Словно в религиозном экстазе, сиделка склонила голову перед зеркалом, повторяя про себя мистические слова своего всеведущего владыки. «Пора», — решила она, открыла ящик туалетного столика и выбрала из украшений бриллиантовое ожерелье, подарок своего наставника. Все будет очень просто. Она без труда узнала, кто такой этот судья и где он остановился, — старый, болезненно худой человек, живущий через три виллы.
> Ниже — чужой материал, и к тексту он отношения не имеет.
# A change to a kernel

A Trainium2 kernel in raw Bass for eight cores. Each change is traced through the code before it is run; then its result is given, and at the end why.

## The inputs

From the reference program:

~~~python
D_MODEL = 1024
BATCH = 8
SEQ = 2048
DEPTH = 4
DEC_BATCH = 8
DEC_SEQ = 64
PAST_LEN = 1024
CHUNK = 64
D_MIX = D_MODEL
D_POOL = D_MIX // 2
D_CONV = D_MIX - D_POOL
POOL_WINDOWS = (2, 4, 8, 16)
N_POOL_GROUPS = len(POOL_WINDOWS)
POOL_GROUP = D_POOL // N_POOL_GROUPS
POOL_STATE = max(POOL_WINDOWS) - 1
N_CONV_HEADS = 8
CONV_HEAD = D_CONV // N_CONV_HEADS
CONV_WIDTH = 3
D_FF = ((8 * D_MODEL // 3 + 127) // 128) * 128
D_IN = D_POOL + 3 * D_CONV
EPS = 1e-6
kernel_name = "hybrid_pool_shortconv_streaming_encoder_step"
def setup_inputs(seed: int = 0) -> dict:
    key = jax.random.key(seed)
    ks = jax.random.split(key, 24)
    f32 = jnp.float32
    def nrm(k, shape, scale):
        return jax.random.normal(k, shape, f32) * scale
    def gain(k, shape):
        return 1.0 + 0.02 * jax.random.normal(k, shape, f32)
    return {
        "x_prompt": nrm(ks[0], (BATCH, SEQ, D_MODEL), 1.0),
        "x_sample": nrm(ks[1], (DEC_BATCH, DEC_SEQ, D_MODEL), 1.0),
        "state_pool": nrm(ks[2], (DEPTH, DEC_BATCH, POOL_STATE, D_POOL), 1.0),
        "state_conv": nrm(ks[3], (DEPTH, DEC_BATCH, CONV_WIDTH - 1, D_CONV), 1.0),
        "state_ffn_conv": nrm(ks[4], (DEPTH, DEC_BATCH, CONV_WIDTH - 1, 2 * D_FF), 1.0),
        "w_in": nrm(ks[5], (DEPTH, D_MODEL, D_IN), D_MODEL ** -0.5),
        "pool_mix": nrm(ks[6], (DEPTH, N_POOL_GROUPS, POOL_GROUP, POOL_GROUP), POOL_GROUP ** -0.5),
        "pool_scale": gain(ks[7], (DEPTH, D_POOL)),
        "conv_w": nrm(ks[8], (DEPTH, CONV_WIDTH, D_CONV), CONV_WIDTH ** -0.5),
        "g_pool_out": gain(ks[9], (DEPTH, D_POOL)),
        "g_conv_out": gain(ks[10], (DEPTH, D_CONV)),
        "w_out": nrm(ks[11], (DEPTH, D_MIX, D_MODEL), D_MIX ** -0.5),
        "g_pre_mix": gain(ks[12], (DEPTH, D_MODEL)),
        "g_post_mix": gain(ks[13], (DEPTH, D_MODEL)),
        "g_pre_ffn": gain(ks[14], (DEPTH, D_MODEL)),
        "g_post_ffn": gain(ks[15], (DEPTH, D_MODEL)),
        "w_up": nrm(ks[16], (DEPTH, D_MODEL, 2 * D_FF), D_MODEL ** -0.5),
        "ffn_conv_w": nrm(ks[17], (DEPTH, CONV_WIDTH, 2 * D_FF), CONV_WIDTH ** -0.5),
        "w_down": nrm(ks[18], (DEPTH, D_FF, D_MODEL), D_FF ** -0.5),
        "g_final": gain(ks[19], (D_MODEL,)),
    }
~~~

Все будет организовано очень четко, «несчастный случай» станет всего лишь прелюдией к тому ужасу, который начнется на двадцатой вилле менее чем через час. Во всех виллах Транквилити имелись керосиновые лампы на случай перебоев с электричеством или поломки генератора. Испуганный старик с плохими нервами от страха, вызванного бушующим штормом, может попытаться зажечь лампу, чтобы успокоиться. Какая трагическая случайность, что верхняя часть его тела упадет в разлитый керосин, и шея обгорит дочерна; шея, на которой будет удавка. Сделай это, настаивали голоса в ее голове. Ты должна подчиниться . Если бы не Карлос, ты бы давно была обезглавленным трупом в Алжире.
Она сделает это — она сделает это прямо сейчас.
Резкий стук дождя по крыше и окнам, и свистящий, воющий ветер утонули в слепящей вспышке молнии, за которой последовал оглушительный раскат грома.
«Жан-Пьер Фонтейн» беззвучно плакал, стоя на коленях перед кроватью; его лицо находилось в нескольких дюймах от лица жены, и слезы падали на холодную кожу ее руки. Она была мертва, и все объясняла записка около неподвижных белых пальцев: «Maintenant nous deux sommes libres, mon amour» .
[18]
Они оба свободны. Она — от ужасной боли, он — от уплаты цены, затребованной мсье. Цены, истинного значения которой он не раскрывал, но она все равно понимала, что это было что-то чудовищное. Сам он уже несколько месяцев знал, что его подруга приготовила таблетки, которые быстро оборвут ее жизнь, когда она станет невыносимой. Он подолгу, подчас с яростью искал их, но найти не мог. Сейчас он понимал, почему, глядя на маленькую коробочку с ее любимыми пастилками, безобидными лакричными конфетками, которые его жена долгие годы со смехом отправляла в рот.
— Будь благодарен, mon cher ,
[19]
они так похожи на икринки тех дорогих наркотиков, которыми балуются богачи.
Это были не икринки, а яд, смертельный яд.
Шаги. Это сиделка! Она вышла из комнаты, но еще не знала, что произошло с его женой. Фонтейн вскочил с кровати, как мог, вытер глаза и заспешил к двери. Он открыл ее, удивленный видом женщины; она стояла прямо перед ним, подняв руку, чтобы постучать в дверь костяшками пальцев.
– Мсье!.. Вы напугали меня.
— По-моему, мы напугали друг друга.
Жан-Пьер выскользнул наружу, быстро притворив за собой дверь.
— Реджина наконец-то заснула, — прошептал он, поднося указательный палец к губам. — Этот ужасный шторм всю ночь не давал ей уснуть.
— Но ведь он послан нам — то есть вам — небесами, не так ли? Иногда мне кажется, что монсеньер способен управлять такими вещами.
— Тогда я сомневаюсь, что это послание небес. Не они являются источником его могущества.